Аннина соседка берет ее за локоть и что-то говорит, Анна слушает, склонив голову набок, а затем поворачивается к Мэри и произносит театральным шепотом:
— Они все тут как родные.
Ее соседка кивает, как если бы понимала сказанное. У нее огромные глаза. Глаза ночного хищника, и физиономия кошачья.
— В смысле? — переспрашивает Мэри.
Анна — тихо, но очень отчетливо:
— Тут у каждого кто-то пропал.
— Yes,[6]— вдруг произносит женщина, похожая на кошку. — Verloren. Wir haben alle jemand…[7]
Ее речь переходит в бормотание и становится неразличимой, и в следующее мгновение она уже смотрит в стол. Но поднимает глаза и глядит на Мэри в упор.
— My son,[8]— говорит она. — Zwölf Jahre…[9]
Анна накрывает ее ладонь своей. Двусмысленный жест — утешающий и утишающий.
— Она потеряла сына четыре года назад… Двенадцати лет.
— В каком смысле — потеряла?
— Вышел на улицу поиграть… И пропал. Был — и нет.

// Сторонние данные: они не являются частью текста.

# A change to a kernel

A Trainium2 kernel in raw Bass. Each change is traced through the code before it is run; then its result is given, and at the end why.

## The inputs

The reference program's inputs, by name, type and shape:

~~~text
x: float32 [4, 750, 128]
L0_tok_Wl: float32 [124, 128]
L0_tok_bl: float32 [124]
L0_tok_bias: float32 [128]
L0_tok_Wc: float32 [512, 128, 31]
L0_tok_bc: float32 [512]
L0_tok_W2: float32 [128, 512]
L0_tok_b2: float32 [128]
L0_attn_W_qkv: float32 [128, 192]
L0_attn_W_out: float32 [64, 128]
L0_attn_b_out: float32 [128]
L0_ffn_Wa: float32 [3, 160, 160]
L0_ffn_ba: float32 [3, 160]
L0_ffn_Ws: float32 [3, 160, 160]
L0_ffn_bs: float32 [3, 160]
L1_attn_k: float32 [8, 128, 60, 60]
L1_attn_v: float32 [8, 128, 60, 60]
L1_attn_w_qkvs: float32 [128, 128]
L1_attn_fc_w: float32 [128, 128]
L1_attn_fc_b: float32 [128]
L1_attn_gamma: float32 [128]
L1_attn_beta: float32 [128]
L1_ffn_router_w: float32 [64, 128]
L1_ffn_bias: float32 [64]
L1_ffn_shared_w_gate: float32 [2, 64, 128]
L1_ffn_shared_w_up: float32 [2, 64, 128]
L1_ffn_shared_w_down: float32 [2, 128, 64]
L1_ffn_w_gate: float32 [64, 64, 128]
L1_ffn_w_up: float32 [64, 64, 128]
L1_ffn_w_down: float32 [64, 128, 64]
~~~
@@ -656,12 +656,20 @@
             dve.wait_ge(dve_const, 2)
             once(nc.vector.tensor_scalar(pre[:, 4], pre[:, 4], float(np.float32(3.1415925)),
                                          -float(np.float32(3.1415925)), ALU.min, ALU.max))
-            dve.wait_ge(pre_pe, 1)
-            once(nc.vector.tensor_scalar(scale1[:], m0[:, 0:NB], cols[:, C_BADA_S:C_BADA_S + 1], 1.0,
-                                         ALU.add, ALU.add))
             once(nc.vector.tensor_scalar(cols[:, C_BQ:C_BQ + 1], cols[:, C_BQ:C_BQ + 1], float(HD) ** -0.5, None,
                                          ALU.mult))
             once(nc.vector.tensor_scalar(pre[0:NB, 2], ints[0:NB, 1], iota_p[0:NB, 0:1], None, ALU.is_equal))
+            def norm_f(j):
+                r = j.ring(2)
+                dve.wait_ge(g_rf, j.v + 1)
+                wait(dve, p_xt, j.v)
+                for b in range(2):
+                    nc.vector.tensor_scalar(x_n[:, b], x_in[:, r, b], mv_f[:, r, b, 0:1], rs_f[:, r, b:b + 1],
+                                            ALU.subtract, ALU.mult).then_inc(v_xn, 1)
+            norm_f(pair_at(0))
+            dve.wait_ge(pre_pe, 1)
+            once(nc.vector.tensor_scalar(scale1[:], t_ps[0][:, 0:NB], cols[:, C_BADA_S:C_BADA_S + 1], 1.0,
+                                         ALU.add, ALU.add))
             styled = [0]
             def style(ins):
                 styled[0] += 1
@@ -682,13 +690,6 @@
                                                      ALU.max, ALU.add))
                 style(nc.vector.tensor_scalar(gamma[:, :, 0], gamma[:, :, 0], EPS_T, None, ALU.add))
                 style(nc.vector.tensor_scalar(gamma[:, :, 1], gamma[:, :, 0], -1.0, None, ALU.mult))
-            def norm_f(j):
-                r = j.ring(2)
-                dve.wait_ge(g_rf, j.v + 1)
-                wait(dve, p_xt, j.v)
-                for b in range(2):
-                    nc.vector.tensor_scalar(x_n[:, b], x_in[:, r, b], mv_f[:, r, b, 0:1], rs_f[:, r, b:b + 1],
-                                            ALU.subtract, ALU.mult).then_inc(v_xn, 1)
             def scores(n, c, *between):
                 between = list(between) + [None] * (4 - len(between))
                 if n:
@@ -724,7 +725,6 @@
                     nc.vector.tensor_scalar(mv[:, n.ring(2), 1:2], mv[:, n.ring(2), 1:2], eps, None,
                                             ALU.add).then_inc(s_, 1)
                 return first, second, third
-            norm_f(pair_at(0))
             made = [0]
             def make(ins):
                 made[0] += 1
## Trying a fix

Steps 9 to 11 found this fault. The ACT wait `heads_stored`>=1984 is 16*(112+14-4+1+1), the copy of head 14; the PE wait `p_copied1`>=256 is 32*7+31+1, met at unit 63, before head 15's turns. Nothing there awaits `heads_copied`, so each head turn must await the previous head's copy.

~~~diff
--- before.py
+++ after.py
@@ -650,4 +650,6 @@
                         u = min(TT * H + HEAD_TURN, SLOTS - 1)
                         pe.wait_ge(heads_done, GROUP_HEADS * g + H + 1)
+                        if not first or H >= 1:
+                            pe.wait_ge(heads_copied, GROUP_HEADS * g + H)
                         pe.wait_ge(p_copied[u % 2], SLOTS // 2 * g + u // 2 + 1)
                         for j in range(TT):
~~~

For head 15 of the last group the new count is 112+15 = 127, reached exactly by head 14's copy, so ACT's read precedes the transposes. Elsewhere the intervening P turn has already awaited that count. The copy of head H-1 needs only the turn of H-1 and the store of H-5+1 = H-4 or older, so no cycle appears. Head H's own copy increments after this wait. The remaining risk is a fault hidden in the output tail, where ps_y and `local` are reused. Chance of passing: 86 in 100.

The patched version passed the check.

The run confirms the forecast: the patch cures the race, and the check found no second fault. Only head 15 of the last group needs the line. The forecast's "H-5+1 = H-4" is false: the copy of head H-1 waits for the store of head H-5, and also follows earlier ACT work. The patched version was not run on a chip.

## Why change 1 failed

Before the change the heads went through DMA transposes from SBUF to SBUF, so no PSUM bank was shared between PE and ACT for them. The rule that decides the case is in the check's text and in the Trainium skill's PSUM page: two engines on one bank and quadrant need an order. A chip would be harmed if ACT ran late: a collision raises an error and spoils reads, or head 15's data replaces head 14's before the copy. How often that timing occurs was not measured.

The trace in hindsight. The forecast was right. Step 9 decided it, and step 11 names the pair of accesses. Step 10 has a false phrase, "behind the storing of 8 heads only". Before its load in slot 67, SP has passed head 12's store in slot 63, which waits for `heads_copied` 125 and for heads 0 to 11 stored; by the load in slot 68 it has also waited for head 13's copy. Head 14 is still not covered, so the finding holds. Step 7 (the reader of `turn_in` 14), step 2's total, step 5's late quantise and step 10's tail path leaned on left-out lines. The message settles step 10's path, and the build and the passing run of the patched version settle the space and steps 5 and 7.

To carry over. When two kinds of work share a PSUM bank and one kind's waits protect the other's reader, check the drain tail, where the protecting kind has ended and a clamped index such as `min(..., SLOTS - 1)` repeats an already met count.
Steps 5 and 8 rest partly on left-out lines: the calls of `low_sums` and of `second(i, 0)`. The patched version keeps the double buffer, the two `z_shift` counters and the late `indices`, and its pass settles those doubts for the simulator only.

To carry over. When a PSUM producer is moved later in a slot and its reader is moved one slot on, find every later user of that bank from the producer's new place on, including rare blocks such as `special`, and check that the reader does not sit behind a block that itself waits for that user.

Женщина-кошка подается вперед. Карие глаза блестят.
— Wir werden nimmer,[10]— говорит она. — Never. Ever.[11]
Анна торопливо взглядывает на Пера и вновь понижает голос:
— Ее муж вообще не хочет об этом говорить. Делает вид, будто мальчика и не было никогда. Отказывается даже имя его произносить.
Женщина-кошка, положив обе руки на белую скатерть, внимательно вслушивается, в какой-то миг она, кажется, собралась встать, но так и не выполнила своего намерения, а вместо этого отняла правую ладонь от скатерти и прижала к груди.
— Er lebt![12]— говорит она. — I can feel it. In here![13]
Ее голос прорезает приглушенный гул застольной беседы. Делается тихо, все взгляды устремляются на нее. Сама она этого, кажется, не замечает, неподвижная, с блестящими глазами и рукой на груди. Мэри отводит взгляд, внезапно ей делается стыдно за женщину, а следом и за свой собственный стыд. Но ведь в этом мире не принято обнажать свои раны, это мир, где о горе полагается говорить понизив голос и отводя глаза. Если вообще говорить о нем, если горе не погребено так глубоко, что уже не докопаешься.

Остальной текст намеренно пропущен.